Hansen Peter J, Soto Paolete, Natzke Roger P
Department of Animal Sciences, University of Florida, Gainesville, FL, USA.
Am J Reprod Immunol. 2004 Apr;51(4):294-301. doi: 10.1111/j.1600-0897.2004.00160.x.
Causes for pre-implantation embryo loss, which can be as high as 50% or more of fertilized embryos, are multifactorial and largely undescribed. Studies in cattle using mastitis as a model indicate that one cause of early embryonic loss is infectious disease or activation of immune responses at sites outside the reproductive tract. Infection of the mammary gland in dairy cattle is associated with a reduction in pregnancy rate (proportion of inseminated cows that become pregnant) and an increase in the number of inseminations required to establish pregnancy. Also, intravenous challenge with bacterial peptidoglycan and polysaccharide at approximately days 3-5 after breeding reduced subsequent pregnancy rate in sheep that had been previously immunized against the same material.
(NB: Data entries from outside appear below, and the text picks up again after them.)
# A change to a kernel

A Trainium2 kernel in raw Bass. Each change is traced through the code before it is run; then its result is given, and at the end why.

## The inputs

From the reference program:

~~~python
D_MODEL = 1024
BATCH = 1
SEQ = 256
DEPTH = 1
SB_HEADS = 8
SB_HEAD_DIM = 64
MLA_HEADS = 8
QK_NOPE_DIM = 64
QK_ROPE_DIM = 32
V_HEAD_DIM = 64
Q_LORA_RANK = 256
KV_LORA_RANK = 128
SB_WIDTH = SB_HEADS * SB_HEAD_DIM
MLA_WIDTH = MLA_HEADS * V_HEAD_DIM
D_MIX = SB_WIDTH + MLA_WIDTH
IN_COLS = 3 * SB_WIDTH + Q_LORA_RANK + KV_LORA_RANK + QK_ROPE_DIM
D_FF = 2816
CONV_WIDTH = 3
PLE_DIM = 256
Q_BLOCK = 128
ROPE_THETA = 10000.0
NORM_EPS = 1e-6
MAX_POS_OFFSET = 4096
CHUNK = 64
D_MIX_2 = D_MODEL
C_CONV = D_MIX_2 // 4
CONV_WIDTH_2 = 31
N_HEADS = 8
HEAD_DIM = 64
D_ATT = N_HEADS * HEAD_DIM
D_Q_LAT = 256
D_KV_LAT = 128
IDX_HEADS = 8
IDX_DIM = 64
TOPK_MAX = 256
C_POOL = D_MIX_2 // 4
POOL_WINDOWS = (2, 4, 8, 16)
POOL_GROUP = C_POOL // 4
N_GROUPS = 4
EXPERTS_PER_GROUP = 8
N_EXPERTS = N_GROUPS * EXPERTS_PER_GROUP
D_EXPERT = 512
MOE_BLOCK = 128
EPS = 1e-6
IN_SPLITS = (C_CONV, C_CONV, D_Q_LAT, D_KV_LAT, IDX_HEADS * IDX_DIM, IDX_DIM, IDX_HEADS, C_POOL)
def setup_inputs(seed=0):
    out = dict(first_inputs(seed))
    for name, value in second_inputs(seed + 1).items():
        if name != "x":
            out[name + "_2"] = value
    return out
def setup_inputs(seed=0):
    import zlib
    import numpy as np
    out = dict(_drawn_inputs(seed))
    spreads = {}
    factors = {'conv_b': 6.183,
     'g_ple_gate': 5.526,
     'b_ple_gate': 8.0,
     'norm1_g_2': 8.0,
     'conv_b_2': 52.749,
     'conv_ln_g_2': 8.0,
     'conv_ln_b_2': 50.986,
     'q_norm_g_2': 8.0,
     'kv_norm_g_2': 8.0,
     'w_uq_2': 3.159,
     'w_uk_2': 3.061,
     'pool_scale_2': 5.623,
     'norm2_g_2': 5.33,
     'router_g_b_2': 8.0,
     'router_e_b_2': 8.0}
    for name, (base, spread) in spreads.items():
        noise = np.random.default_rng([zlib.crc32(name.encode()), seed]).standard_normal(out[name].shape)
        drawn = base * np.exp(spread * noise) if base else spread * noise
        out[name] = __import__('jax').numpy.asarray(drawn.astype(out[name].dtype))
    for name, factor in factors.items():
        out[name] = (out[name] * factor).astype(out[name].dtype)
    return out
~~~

The mechanism by which extrauterine activation of immune and inflammatory responses leads to embryonic loss is not clear although cytokines probably play a crucial role. Effects could be exerted at the level of the hypothalamic-pituitary axis, ovary, reproductive tract or embryo. Interferon (IFN)-alpha, for example, which can reduce pregnancy rate in cattle when injected around 13-19 days after breeding, increases body temperature, inhibits secretion of luteinizing hormone, and reduces circulating concentrations of progesterone. Other cytokines or products of cytokine activation could cause embryonic loss by causing hyperthermia (as elevated temperature blocks oocyte function and embryonic development), exerting toxic effects on the corpus luteum [for example, IFN-gamma, tumor necrosis factor-alpha (TNF-alpha) and prostaglandin F(2alpha)], stimulating endometrial prostaglandin synthesis [TNF-alpha and interleukin(IL)-1beta], reducing endometrial cell proliferation (IL-1beta), and interfering with oocyte maturation and embryonic development (TNF-alpha, nitric oxide, and prostaglandin F(2alpha)). Although largely neglected by reproductive immunologists, study of the involvement of the immune system in pre-implantation embryonic loss is likely to lead to new methods for enhancing fertility.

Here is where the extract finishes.